He spent six months there on tranquillisers at sub-zero temperatures, as both a punishment and a warning not to reoffend. There was, he stresses, not a hint of genuine psychiatric illness.
Despite glimmerings of change in the years of Mikhail Gorbachev that followed, Sobchak viewed the arrival of Boris Yeltsin as a return to the dark days. So at the end of a theatrical world tour which began at the Edinburgh Festival, he returned to the UK and applied for asylum, which was finally granted two years ago. He has now turned the years of uncertainty into a play that he hopes will shed light on the process for both aspiring immigrants and resident Brits.
At the Cochrane Theatre in London, the world premiere of F*****g Asylum Seekers is running until 23 April - just in time, he hopes, to shed new light on an issue that is set to be a key election battleground.
In the play, a group of heavily accented strangers arrive at the door of Stuart, who has always been a bit of a loser. Little by little, the strangers take away everything he holds dear.

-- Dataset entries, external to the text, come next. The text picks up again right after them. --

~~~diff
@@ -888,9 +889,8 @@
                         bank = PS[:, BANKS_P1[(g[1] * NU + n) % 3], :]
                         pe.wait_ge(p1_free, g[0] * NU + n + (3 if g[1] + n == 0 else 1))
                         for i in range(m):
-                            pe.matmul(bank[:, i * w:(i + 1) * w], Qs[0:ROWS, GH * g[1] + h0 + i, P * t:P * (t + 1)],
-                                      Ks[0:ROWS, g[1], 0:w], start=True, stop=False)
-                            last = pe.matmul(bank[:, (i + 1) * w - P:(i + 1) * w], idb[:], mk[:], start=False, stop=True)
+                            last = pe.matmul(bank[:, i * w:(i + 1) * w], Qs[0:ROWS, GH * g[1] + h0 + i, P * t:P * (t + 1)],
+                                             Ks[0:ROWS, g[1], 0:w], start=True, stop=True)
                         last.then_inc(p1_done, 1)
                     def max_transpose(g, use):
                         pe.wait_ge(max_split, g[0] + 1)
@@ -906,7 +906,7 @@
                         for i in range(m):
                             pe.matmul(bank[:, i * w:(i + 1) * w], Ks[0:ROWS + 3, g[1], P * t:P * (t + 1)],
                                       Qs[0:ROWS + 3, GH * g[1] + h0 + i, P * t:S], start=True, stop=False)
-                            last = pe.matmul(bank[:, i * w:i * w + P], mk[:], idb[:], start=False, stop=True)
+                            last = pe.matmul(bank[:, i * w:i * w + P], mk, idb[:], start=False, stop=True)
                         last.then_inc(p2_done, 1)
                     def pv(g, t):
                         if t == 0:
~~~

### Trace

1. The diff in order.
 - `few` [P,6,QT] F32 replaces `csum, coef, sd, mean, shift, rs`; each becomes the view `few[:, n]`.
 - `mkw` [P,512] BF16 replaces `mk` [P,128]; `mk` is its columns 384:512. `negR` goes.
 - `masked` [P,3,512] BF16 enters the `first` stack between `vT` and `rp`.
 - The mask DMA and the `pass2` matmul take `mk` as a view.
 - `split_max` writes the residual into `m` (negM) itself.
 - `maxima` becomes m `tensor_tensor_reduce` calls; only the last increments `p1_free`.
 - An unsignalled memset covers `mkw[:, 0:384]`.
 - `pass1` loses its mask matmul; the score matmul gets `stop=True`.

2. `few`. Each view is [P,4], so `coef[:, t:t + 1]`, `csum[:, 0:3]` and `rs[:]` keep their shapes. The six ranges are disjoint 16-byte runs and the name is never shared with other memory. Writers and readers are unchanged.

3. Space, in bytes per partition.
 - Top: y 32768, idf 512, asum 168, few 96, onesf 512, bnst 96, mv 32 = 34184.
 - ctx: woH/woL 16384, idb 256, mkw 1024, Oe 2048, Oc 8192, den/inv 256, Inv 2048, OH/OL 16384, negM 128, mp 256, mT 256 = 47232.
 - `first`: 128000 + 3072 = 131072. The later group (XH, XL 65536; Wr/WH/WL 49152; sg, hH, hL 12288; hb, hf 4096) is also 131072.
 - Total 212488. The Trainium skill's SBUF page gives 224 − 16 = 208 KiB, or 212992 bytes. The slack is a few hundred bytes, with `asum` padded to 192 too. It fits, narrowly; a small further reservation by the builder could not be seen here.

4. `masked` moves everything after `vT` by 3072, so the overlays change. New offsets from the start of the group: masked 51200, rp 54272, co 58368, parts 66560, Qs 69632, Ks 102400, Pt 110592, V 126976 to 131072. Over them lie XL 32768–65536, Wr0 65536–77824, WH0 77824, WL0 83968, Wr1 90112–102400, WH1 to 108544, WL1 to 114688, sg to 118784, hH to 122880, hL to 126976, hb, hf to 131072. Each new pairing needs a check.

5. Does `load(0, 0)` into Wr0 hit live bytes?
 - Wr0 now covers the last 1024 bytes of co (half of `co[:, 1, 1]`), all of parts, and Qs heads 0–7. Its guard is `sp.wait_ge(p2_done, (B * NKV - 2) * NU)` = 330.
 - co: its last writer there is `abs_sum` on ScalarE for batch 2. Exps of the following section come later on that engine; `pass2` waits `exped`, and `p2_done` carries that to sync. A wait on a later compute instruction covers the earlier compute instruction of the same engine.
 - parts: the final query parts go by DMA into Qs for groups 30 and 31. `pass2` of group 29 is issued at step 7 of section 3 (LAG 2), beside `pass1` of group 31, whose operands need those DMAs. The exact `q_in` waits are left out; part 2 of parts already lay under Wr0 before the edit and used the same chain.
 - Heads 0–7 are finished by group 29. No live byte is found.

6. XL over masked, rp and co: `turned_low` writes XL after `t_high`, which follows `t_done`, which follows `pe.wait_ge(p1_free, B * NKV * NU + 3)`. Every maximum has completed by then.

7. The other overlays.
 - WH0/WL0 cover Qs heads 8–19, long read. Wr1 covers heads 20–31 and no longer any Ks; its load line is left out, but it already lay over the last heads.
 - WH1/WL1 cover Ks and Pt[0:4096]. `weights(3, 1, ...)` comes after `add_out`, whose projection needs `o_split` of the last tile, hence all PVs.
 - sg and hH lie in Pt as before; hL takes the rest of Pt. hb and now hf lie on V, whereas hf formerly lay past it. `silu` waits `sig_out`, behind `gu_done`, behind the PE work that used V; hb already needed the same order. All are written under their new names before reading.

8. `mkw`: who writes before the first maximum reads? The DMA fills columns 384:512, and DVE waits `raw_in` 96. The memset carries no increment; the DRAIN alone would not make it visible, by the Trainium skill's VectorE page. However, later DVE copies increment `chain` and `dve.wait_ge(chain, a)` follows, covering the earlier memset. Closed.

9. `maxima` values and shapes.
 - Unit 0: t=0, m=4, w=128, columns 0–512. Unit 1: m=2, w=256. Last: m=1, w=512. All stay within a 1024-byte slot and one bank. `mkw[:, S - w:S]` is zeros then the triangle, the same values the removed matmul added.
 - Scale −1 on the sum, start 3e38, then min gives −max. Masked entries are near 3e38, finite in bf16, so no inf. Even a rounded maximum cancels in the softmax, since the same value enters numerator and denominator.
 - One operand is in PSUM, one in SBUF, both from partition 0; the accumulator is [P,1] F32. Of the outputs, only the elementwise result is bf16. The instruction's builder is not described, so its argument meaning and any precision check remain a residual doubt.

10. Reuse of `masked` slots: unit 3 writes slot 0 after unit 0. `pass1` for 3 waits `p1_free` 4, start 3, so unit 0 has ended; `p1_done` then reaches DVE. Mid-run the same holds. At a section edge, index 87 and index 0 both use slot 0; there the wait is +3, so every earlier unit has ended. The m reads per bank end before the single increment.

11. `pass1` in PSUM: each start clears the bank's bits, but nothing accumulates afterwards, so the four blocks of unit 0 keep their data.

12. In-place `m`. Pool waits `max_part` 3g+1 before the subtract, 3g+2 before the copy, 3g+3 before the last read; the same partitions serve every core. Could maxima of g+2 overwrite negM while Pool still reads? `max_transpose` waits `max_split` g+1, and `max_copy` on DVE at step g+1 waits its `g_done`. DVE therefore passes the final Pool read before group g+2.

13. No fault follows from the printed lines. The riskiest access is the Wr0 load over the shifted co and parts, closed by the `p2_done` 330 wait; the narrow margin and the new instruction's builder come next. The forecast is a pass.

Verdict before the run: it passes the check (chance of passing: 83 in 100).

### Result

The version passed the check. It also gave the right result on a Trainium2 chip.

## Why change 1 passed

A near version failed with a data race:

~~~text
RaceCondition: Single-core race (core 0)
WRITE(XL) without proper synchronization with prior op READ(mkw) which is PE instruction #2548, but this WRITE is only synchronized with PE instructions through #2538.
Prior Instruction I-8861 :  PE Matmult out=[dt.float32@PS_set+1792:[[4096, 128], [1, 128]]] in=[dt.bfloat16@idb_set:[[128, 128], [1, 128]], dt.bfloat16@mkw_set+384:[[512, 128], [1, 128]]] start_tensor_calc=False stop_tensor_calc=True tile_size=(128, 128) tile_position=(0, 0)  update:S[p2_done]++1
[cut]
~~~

Sobchak, 46, said most asylum cases were sad stories. "But I really didn't want to repeat all those stories. For me it was more interesting to use the famous British humour and the tradition of British black humour to create something farcical."
He takes the paranoia and fear that asylum-seekers can provoke to an absurd - and terrifying - conclusion. "I wanted to use British fear and prejudice towards foreigners and foreigners' prejudice towards British people as well," he said.

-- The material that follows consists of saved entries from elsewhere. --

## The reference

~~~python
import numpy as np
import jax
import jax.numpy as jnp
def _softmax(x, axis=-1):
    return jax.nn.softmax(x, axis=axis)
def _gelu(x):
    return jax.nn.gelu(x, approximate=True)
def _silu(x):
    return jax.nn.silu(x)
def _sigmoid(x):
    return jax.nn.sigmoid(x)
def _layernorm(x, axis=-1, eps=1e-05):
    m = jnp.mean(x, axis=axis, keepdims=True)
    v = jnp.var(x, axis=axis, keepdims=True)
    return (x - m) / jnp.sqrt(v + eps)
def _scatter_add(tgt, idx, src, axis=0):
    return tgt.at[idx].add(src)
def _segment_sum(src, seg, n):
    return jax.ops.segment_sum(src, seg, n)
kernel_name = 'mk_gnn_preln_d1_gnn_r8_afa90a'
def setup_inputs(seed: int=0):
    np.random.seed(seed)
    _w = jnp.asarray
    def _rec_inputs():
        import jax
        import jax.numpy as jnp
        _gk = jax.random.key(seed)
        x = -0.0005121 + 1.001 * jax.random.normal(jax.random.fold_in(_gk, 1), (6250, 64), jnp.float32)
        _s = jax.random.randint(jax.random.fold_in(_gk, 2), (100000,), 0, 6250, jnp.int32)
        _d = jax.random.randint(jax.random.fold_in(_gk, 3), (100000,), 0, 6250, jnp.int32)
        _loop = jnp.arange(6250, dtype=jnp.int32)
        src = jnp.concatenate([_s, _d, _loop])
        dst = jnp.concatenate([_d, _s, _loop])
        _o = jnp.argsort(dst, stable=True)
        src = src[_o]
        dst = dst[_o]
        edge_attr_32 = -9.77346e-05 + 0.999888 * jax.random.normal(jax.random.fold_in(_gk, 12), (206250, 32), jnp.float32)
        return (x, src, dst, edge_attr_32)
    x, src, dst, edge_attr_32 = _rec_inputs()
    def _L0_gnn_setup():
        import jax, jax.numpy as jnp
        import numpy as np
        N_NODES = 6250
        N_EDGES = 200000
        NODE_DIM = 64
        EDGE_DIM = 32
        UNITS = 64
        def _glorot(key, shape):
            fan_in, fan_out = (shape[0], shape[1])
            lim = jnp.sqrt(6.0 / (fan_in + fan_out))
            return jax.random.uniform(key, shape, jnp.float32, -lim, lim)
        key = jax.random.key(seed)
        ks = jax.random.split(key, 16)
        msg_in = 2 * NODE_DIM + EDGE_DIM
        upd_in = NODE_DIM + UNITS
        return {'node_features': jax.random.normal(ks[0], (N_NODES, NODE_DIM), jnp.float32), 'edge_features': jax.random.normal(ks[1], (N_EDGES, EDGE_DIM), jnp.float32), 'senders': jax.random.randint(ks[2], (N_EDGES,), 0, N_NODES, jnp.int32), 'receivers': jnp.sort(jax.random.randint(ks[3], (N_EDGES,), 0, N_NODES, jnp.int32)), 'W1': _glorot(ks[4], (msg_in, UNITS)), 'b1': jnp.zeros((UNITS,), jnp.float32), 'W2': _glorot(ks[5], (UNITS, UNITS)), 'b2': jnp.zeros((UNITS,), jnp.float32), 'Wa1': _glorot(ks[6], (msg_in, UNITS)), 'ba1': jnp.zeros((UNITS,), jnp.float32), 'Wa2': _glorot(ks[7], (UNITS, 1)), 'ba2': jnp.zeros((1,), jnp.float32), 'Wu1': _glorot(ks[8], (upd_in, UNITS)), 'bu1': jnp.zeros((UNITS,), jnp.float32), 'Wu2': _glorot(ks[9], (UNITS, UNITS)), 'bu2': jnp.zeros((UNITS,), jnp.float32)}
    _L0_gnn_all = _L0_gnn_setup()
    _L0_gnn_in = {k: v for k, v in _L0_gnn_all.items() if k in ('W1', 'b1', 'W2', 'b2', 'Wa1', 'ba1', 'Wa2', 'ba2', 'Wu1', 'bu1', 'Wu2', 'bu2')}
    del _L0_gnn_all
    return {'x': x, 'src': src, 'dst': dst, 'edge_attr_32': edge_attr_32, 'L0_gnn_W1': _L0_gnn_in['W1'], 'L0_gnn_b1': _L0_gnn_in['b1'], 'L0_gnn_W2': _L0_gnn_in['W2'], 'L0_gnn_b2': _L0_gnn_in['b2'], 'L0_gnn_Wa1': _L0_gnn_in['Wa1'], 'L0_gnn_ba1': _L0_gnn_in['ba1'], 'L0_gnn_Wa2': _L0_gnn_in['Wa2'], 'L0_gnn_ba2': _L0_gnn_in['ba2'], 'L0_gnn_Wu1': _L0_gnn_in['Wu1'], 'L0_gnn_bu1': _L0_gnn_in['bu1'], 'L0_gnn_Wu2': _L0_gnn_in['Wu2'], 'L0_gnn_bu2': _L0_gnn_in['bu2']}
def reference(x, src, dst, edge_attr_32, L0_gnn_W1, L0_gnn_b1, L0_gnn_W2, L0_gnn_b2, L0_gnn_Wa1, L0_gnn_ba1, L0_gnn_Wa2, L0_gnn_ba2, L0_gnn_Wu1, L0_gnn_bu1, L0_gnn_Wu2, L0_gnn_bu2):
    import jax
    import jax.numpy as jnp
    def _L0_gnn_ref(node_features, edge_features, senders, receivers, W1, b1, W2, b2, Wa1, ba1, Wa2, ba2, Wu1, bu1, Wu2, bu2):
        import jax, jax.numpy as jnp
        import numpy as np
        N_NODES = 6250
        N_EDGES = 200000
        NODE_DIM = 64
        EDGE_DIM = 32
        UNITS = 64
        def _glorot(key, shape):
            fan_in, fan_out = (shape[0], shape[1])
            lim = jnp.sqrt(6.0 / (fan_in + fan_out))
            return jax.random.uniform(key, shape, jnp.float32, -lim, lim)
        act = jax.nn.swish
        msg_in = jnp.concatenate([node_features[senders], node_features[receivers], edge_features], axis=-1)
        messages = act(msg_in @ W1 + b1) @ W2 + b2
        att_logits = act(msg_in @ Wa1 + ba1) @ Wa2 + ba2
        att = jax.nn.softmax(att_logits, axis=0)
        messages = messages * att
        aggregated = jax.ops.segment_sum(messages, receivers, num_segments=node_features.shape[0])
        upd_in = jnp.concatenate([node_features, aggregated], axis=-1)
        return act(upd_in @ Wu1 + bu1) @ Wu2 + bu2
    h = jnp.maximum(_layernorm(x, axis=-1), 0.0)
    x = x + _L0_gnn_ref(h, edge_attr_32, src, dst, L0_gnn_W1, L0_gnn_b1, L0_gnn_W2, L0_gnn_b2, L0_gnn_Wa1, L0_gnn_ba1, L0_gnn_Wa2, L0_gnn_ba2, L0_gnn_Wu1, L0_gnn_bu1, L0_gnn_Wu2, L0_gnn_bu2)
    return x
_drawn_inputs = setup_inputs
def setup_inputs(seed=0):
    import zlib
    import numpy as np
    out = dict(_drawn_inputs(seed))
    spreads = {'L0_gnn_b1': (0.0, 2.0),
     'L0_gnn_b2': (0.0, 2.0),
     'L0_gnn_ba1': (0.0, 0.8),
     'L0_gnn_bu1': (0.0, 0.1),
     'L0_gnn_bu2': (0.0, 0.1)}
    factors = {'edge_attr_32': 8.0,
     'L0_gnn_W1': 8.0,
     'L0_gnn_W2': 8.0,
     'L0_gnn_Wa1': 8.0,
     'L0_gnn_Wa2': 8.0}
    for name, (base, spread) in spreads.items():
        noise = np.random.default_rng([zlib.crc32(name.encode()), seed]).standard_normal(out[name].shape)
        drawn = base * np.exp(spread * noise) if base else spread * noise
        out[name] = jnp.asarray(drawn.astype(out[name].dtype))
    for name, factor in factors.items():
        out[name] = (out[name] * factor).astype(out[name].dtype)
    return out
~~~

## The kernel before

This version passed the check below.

Looking back, he thinks his original act of rebellion in producing his show based upon Jesus Christ Superstar was "quite dangerous and silly of me because it was propaganda of religion to young people and there was the problem of Western influence because it was rock music".
He said that he hoped people would find his play funny and entertaining but that it would also make them think about the arguments.
A REFUGEE'S VIEW
"My first reaction after the play is that it's a good work, this play has covered the subject quite well to make the public aware of the asylum-seekers issue. The main actor is a British guy with a right-wing attitude. One night, a family from eastern Europe arrives in his house; they simply claim it's their house. This is the ironical picture of what people usually think of asylum-seekers. But the story has only dealt with white asylum-seekers. So, this play didn't go really deep into the asylum issue. It was mainly a comedy, and aimed to make people laugh about asylum issues, not really to show the real problems behind."
Zoe Neirizi, a solicitor from Iran, came to the UKin April 1993 and was given refugee status in December 1994.